Our infrastructure team is designing a real-time event processing engine for a financial client. We are researching what is Apache Spark used for within cloud technology environments when handling continuous telemetry data. Can its structured streaming APIs reliably process live Kafka topics with low latency while maintaining strict fault-tolerance guarantees?
3 answers
In cloud infrastructure, answering what is Apache Spark used for centers heavily on its Structured Streaming framework. It is used to process live, high-throughput data feeds by breaking the continuous stream into small, manageable micro-batches or using its continuous processing engine for sub-millisecond latencies. It integrates natively with message brokers like Apache Kafka or AWS Kinesis, applying windowed aggregations, fraud detection state checks, and instantaneous schema validations before streaming the refined telemetry data into cloud data lakes.

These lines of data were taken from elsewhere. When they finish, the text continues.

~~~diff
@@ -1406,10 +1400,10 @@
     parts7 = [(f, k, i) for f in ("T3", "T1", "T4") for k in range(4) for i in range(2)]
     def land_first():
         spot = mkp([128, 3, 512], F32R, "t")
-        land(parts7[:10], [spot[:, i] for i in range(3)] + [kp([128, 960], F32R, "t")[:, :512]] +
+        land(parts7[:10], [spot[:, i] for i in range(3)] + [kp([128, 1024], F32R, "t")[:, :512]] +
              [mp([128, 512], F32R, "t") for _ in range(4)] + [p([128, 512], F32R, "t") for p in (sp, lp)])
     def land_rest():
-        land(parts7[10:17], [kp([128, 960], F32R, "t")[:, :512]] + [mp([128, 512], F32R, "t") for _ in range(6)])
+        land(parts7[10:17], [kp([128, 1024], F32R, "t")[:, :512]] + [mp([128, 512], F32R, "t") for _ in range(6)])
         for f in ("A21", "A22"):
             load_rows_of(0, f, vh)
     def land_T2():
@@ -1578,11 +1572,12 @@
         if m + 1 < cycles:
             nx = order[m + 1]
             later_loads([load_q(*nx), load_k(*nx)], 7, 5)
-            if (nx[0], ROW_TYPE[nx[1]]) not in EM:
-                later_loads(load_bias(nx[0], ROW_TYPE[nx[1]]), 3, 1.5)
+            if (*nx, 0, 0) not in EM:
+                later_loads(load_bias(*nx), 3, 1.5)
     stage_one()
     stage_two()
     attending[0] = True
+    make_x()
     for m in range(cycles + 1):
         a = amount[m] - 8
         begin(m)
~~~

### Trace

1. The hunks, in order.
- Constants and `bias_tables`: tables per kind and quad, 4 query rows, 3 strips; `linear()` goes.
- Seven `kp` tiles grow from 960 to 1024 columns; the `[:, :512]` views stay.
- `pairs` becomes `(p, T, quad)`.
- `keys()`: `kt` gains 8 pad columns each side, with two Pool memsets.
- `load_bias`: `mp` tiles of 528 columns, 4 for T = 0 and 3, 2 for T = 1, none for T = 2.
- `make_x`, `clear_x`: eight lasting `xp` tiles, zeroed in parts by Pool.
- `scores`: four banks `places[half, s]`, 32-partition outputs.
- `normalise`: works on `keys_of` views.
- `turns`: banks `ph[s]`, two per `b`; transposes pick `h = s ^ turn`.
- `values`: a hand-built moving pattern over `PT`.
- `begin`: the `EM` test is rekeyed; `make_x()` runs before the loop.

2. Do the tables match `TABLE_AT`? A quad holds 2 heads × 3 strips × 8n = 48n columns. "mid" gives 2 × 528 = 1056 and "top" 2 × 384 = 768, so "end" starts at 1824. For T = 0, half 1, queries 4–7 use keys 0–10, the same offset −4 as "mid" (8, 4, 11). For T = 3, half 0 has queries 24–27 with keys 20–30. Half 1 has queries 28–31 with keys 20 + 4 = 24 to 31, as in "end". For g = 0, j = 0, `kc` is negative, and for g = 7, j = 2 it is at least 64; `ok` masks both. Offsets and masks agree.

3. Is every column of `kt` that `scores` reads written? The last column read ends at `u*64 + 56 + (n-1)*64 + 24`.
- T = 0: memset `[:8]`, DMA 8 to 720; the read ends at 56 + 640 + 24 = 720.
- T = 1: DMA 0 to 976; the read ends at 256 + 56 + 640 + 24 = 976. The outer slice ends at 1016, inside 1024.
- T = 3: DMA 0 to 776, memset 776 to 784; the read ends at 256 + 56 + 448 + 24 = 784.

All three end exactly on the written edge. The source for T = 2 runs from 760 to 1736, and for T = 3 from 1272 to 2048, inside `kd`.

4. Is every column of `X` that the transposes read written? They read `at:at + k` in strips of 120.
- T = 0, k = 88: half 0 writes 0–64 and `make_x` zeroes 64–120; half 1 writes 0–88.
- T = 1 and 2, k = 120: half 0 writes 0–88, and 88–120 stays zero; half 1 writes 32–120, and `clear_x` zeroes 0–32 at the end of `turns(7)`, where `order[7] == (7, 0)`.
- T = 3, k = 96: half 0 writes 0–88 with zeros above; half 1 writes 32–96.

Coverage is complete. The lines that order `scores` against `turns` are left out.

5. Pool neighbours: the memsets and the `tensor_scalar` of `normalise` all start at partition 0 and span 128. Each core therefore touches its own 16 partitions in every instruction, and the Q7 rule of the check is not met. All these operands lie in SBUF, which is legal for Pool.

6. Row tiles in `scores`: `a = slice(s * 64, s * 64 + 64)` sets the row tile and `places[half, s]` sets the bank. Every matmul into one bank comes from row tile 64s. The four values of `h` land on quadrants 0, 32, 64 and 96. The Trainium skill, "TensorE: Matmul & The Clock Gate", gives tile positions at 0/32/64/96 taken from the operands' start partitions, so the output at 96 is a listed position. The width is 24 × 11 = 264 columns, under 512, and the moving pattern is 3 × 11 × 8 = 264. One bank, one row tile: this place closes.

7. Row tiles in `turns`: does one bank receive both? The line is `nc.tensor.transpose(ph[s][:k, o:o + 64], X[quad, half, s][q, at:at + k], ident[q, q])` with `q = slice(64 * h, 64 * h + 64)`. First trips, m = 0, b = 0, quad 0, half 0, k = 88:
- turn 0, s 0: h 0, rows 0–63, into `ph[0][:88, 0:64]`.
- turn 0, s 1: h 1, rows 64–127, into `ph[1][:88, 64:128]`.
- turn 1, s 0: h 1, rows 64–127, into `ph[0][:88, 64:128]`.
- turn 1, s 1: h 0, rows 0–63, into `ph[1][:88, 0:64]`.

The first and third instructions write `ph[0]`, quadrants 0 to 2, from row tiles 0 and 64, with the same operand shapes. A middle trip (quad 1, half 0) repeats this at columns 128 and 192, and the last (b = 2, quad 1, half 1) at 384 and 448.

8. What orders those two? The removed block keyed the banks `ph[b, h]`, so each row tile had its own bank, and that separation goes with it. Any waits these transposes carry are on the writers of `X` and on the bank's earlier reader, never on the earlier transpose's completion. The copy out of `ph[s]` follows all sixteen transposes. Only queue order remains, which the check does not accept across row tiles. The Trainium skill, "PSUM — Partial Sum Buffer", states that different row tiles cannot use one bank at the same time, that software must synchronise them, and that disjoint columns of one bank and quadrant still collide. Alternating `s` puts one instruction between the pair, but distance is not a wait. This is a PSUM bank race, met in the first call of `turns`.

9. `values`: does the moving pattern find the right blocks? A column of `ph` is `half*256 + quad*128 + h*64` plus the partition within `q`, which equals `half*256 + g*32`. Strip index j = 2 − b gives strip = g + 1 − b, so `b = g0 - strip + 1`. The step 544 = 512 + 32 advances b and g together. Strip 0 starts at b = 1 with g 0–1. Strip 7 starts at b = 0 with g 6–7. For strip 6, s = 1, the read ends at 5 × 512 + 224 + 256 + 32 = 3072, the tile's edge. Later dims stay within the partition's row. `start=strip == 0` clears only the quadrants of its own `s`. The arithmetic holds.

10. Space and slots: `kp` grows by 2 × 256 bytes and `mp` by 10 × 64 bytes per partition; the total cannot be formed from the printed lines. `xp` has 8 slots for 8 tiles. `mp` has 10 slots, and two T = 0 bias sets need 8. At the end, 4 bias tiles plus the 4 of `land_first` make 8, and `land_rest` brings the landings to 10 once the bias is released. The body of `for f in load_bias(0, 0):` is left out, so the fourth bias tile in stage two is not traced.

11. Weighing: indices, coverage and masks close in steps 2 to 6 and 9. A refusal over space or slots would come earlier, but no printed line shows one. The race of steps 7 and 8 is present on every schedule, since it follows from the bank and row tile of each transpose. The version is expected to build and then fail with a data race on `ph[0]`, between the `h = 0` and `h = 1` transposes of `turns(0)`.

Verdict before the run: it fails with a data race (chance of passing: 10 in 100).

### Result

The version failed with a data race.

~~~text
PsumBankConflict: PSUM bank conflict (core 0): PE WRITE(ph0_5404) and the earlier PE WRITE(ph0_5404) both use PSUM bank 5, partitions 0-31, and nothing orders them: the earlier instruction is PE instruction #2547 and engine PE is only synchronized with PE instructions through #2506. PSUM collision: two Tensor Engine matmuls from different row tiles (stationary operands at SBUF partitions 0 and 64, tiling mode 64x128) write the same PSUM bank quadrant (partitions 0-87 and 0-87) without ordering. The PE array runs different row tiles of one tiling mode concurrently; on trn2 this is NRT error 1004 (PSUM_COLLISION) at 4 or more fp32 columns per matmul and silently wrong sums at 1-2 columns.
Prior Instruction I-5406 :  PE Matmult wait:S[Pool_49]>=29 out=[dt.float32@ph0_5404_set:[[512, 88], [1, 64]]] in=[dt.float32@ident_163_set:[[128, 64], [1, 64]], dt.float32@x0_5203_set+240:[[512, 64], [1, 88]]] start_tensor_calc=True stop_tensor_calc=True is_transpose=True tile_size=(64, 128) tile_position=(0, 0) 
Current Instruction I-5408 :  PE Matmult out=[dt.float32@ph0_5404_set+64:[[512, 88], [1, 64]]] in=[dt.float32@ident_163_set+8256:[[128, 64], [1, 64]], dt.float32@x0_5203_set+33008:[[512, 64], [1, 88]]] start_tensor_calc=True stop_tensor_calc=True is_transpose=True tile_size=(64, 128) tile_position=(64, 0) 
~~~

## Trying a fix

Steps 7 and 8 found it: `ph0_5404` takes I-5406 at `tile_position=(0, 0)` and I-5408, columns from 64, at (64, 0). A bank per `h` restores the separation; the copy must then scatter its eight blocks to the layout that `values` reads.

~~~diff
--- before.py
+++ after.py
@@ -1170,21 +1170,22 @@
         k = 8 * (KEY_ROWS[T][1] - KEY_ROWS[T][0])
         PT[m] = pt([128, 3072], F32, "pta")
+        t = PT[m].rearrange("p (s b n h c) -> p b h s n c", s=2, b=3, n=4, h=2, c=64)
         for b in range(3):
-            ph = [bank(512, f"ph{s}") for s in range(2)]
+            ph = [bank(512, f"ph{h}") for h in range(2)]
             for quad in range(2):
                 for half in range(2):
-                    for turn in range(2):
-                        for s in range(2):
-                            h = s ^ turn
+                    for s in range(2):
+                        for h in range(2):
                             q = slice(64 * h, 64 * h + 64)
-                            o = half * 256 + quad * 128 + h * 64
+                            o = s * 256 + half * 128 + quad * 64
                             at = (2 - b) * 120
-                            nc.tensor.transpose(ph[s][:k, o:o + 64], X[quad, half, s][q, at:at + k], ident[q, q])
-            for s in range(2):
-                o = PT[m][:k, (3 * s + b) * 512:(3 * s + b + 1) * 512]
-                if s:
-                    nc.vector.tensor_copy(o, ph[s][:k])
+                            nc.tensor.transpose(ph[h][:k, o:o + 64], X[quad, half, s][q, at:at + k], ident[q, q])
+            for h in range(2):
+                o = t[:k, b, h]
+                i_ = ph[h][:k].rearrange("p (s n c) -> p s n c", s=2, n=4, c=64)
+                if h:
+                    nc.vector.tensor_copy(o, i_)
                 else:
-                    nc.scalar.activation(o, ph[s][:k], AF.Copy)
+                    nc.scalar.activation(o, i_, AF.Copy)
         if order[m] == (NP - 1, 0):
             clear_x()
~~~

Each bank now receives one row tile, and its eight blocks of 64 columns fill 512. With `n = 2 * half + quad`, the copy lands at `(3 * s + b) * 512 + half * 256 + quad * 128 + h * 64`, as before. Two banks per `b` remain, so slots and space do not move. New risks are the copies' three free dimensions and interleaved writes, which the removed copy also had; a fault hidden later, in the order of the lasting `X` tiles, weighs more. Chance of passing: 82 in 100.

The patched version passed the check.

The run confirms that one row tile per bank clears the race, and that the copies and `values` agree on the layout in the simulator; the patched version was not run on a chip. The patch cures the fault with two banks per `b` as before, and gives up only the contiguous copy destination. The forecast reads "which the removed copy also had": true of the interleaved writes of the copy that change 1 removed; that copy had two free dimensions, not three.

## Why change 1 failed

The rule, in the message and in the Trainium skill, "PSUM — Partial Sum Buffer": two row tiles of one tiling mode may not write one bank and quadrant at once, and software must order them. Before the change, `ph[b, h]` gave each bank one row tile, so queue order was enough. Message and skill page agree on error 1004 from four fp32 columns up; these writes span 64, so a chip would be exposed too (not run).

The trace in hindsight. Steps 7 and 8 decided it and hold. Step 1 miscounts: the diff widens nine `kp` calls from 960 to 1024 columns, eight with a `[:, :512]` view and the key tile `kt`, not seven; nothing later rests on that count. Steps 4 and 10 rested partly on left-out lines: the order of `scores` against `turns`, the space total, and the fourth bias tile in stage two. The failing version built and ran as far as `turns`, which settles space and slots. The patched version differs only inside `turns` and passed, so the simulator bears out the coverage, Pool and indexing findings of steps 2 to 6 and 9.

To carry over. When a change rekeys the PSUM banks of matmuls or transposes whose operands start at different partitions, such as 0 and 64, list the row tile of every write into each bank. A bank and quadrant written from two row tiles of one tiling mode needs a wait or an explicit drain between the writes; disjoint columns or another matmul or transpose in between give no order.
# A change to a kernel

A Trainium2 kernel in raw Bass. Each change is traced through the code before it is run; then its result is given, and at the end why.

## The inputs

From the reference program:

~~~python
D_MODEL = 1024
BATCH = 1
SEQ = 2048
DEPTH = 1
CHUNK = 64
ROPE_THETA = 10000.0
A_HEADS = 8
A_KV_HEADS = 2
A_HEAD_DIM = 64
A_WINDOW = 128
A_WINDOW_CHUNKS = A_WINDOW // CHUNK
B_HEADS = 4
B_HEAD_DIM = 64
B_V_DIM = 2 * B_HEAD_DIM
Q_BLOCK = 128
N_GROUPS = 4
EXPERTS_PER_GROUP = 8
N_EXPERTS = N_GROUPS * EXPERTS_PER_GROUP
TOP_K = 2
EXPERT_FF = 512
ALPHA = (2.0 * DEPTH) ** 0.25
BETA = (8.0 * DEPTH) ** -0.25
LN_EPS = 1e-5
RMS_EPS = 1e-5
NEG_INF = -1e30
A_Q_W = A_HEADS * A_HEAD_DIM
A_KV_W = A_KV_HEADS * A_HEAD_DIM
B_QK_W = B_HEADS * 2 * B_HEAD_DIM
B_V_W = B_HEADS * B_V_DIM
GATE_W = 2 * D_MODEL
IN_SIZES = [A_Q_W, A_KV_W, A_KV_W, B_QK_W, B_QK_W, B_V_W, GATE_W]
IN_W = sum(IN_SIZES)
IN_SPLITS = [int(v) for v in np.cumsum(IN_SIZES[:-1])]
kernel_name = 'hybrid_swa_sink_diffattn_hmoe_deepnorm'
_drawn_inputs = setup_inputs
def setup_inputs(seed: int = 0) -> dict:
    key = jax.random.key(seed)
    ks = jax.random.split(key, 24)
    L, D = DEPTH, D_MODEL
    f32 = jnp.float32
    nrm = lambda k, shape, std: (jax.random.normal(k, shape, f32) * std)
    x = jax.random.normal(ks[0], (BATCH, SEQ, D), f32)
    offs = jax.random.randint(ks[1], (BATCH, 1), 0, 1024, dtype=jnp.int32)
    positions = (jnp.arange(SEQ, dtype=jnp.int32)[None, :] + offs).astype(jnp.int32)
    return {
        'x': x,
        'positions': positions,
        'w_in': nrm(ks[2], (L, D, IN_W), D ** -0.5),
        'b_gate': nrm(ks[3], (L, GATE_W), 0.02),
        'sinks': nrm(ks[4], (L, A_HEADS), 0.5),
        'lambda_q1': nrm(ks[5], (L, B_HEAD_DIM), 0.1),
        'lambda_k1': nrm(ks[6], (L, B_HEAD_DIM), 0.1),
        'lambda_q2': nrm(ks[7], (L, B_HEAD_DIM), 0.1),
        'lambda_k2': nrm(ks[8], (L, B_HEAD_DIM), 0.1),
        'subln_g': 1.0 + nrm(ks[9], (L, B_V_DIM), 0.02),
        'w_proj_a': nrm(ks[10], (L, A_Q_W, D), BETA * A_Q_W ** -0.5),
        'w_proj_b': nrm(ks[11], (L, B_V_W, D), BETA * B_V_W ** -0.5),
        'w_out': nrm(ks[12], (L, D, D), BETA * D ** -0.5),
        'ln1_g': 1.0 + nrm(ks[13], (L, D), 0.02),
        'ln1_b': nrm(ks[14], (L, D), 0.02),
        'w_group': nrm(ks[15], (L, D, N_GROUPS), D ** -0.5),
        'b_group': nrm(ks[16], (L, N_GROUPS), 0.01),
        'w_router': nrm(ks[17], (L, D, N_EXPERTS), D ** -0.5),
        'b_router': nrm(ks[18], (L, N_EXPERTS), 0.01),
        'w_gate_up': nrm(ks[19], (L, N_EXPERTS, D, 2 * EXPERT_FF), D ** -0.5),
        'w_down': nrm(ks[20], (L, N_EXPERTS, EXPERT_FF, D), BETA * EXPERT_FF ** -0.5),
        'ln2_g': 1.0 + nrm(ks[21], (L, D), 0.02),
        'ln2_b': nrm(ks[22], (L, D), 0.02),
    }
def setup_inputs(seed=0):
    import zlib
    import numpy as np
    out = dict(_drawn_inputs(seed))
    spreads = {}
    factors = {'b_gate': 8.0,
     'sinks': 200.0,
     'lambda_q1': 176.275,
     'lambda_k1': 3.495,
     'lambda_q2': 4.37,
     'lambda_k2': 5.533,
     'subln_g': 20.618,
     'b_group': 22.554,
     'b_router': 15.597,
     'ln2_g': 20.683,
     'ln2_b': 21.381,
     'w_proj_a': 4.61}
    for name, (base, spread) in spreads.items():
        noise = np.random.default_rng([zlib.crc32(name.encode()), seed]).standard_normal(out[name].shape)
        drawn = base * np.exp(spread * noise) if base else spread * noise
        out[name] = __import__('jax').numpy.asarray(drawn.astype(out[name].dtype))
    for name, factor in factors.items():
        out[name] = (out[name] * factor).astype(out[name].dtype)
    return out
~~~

Are you planning to host your streaming Spark clusters on self-managed EC2 instances using Kubernetes, or are you looking at fully managed cloud offerings like Databricks or Amazon EMR?
Do not overlook Spark's checkpointing capabilities. It provides an exact-once processing guarantee which is mandatory for financial ledger stream auditing.
That is a crucial architecture point, Rebecca. Ensuring zero data loss or duplication through write-ahead logs and state checkpoints is exactly why enterprise cloud networks trust Spark for heavy financial event processing.
We are actively leaning toward a fully managed Databricks architecture. Hand-configuring cluster auto-scaling, node replication, and memory allocation parameters inside a raw Kubernetes deployment introduces too much operational friction for our cloud engineers when we need to focus on core streaming logic.